··· Given information
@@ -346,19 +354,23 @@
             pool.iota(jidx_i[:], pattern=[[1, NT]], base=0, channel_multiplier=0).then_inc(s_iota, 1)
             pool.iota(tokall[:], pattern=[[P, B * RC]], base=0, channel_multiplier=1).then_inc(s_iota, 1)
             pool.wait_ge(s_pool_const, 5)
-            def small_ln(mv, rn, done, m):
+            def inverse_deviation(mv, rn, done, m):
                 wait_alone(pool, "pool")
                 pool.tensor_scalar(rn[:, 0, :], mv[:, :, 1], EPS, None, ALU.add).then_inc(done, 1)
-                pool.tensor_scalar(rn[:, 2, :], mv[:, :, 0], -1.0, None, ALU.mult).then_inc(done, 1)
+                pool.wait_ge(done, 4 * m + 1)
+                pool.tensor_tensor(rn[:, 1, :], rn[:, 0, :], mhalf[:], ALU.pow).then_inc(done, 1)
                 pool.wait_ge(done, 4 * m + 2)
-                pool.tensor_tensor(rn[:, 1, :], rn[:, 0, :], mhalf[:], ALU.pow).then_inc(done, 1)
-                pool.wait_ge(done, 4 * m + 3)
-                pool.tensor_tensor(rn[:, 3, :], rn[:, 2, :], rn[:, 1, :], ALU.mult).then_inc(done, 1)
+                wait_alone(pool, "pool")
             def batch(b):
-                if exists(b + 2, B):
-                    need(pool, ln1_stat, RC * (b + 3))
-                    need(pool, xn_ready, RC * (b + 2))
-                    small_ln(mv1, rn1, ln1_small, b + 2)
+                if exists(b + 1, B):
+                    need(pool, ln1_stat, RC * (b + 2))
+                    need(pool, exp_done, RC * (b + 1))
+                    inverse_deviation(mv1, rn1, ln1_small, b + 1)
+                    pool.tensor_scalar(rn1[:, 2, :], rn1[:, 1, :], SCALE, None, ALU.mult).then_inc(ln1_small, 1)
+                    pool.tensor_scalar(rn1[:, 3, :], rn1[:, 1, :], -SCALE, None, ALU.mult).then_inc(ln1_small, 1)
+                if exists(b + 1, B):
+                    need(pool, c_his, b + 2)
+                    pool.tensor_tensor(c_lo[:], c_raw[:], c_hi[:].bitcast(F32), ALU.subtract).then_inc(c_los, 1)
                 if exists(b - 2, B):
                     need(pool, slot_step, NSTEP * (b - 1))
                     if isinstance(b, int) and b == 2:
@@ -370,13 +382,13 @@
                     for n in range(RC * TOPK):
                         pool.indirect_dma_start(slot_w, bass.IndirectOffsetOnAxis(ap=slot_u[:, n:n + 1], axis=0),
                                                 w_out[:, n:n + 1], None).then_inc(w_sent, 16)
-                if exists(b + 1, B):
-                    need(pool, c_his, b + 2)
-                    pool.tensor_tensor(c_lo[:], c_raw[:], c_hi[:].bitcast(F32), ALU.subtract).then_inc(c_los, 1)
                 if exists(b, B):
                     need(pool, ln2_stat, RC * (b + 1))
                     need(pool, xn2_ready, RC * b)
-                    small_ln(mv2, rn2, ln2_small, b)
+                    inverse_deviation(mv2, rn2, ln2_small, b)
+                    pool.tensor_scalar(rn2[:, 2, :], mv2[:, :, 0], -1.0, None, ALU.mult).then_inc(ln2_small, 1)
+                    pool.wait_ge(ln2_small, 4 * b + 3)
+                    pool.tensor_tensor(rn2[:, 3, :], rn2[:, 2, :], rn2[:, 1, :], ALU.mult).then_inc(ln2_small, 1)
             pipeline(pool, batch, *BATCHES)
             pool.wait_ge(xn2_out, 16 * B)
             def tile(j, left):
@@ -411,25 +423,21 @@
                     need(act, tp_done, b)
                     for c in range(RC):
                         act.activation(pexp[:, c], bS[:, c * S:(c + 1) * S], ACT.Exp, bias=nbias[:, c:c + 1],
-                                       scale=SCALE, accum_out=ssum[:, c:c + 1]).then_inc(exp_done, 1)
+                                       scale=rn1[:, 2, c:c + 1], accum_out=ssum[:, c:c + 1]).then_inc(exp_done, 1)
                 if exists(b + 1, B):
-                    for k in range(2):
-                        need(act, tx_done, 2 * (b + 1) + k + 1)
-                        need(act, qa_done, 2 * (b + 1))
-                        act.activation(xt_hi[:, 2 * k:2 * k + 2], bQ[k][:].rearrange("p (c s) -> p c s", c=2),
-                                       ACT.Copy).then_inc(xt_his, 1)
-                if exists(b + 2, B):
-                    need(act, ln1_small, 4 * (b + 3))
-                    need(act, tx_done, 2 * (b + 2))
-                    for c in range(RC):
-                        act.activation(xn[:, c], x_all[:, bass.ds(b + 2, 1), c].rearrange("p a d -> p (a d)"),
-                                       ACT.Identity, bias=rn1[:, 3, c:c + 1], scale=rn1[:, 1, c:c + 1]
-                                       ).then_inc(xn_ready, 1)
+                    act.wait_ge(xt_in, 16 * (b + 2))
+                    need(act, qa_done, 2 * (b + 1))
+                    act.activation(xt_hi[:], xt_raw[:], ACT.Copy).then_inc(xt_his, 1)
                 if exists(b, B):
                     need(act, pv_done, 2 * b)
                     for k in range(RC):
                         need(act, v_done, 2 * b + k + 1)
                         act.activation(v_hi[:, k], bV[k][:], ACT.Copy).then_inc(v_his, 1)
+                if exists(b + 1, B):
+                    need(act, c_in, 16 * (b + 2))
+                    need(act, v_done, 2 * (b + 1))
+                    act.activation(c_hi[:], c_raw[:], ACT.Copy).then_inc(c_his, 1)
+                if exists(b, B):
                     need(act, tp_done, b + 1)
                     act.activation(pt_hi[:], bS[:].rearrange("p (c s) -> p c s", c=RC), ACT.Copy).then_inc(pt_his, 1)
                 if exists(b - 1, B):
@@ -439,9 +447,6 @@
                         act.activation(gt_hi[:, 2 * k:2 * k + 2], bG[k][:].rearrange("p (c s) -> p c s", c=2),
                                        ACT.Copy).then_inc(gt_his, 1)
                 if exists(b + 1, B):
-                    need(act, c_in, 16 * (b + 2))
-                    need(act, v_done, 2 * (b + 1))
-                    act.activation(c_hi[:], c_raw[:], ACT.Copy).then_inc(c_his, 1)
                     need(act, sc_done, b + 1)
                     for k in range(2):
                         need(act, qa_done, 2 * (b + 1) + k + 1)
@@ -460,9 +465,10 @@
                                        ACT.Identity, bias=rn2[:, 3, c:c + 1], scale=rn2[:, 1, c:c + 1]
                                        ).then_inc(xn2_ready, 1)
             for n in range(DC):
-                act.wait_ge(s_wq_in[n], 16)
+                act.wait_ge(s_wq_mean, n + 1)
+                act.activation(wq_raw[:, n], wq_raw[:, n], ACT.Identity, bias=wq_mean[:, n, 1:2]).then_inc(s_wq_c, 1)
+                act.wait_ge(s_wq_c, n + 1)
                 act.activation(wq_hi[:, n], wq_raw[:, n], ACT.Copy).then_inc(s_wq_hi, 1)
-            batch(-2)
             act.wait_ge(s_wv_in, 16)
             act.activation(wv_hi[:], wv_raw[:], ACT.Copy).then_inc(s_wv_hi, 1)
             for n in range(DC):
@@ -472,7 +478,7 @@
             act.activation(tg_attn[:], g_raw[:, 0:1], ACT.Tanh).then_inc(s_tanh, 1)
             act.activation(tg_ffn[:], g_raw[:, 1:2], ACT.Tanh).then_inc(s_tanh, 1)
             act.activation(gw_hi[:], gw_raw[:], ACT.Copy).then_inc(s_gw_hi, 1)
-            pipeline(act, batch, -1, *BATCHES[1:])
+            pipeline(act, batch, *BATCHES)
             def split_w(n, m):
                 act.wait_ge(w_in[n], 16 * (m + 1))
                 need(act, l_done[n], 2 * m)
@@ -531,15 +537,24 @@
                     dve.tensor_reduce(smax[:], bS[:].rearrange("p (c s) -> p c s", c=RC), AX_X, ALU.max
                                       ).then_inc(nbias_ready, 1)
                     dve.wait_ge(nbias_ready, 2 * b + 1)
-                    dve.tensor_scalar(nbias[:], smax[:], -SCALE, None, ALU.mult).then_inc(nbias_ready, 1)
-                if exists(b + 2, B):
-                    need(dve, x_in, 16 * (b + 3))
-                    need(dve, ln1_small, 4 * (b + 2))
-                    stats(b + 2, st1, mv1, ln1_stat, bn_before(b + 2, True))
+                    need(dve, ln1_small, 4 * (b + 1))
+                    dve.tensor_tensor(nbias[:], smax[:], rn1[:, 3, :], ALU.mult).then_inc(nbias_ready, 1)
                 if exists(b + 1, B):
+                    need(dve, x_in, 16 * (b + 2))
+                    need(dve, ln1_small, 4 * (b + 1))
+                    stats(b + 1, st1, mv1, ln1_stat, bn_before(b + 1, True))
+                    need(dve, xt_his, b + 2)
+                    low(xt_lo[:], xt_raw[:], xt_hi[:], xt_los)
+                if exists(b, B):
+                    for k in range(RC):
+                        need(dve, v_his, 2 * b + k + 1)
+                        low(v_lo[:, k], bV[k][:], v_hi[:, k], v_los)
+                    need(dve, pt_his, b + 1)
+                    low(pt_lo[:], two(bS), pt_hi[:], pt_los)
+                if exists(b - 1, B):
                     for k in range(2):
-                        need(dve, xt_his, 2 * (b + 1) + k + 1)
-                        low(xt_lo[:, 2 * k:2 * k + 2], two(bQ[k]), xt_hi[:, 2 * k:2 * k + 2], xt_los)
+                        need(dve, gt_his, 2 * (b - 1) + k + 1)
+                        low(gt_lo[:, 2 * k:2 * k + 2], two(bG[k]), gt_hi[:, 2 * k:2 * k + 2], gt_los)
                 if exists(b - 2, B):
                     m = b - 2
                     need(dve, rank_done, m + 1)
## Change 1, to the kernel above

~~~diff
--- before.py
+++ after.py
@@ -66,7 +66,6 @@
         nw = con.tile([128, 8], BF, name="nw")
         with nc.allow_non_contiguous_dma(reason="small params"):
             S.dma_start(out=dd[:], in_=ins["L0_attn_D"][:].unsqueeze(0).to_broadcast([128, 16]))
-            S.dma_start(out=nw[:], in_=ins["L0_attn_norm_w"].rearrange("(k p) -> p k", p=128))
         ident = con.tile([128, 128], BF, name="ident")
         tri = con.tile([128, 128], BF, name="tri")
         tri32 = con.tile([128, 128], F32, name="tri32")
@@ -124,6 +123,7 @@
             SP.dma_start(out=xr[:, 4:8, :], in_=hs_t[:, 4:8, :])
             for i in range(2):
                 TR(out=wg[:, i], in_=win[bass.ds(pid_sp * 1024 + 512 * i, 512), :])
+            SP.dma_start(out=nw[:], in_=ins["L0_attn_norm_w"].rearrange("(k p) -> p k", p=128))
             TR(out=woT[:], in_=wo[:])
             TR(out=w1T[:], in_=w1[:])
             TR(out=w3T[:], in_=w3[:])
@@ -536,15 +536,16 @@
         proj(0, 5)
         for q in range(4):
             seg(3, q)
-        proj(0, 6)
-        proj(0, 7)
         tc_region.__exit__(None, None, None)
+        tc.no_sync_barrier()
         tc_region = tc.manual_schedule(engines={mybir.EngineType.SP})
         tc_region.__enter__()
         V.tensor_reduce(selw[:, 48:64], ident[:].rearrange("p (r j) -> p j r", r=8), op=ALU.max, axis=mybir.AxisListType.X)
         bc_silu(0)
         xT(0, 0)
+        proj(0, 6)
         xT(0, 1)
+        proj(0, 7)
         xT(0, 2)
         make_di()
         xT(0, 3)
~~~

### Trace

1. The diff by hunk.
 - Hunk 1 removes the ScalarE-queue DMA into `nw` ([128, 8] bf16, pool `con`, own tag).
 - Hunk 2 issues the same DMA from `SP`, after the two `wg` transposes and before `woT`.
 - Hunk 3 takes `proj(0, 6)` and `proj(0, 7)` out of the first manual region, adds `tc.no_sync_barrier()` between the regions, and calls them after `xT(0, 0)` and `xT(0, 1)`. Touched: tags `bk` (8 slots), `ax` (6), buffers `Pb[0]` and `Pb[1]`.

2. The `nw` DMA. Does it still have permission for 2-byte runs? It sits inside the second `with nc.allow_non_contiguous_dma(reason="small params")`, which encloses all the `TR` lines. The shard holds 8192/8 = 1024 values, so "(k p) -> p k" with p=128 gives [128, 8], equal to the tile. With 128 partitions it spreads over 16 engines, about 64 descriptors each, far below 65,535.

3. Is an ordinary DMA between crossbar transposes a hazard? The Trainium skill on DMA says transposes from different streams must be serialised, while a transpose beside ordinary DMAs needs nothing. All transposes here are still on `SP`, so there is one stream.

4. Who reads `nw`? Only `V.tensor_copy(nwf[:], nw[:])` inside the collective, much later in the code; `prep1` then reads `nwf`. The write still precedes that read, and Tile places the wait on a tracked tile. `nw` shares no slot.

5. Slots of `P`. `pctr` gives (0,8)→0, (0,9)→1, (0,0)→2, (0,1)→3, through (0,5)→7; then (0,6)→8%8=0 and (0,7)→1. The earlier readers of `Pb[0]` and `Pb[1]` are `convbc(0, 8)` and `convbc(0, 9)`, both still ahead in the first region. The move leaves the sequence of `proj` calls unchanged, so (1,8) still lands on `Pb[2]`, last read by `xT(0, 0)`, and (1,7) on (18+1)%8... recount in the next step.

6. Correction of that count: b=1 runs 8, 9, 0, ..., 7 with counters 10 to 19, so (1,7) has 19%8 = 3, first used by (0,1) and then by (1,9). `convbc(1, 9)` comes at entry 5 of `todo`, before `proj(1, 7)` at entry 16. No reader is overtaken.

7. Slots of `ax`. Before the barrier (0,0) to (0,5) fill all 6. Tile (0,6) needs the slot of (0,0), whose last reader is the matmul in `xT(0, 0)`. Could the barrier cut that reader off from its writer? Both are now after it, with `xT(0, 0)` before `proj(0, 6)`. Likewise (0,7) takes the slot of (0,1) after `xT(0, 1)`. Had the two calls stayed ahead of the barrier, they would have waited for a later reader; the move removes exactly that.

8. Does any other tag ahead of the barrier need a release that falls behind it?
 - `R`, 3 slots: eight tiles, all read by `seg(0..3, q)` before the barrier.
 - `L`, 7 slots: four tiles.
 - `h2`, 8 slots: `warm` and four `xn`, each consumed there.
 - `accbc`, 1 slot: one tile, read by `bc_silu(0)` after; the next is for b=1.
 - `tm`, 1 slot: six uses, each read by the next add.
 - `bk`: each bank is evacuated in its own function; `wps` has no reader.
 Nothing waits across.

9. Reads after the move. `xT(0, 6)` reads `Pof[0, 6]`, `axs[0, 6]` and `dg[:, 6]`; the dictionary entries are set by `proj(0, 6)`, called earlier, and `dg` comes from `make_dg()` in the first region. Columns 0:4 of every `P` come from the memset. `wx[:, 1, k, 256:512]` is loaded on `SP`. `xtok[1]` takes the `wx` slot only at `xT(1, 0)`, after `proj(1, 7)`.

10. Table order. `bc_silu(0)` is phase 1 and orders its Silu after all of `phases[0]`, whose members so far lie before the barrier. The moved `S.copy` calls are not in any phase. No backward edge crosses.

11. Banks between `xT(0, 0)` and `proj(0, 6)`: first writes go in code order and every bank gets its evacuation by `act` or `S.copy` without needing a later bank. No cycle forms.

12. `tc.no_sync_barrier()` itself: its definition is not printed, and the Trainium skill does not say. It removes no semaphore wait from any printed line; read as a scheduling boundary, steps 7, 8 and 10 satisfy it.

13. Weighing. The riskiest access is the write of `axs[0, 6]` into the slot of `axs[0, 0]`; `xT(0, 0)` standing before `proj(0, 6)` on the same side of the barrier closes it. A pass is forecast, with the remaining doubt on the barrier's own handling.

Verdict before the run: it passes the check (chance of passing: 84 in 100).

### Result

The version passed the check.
······
■ **What to produce**
Return each line of the data above that includes the word "mybir".

■ **Response box**
         tc_region = tc.manual_schedule(engines={mybir.EngineType.SP})
         V.tensor_reduce(selw[:, 48:64], ident[:].rearrange("p (r j) -> p j r", r=8), op=ALU.max, axis=mybir.AxisListType.X)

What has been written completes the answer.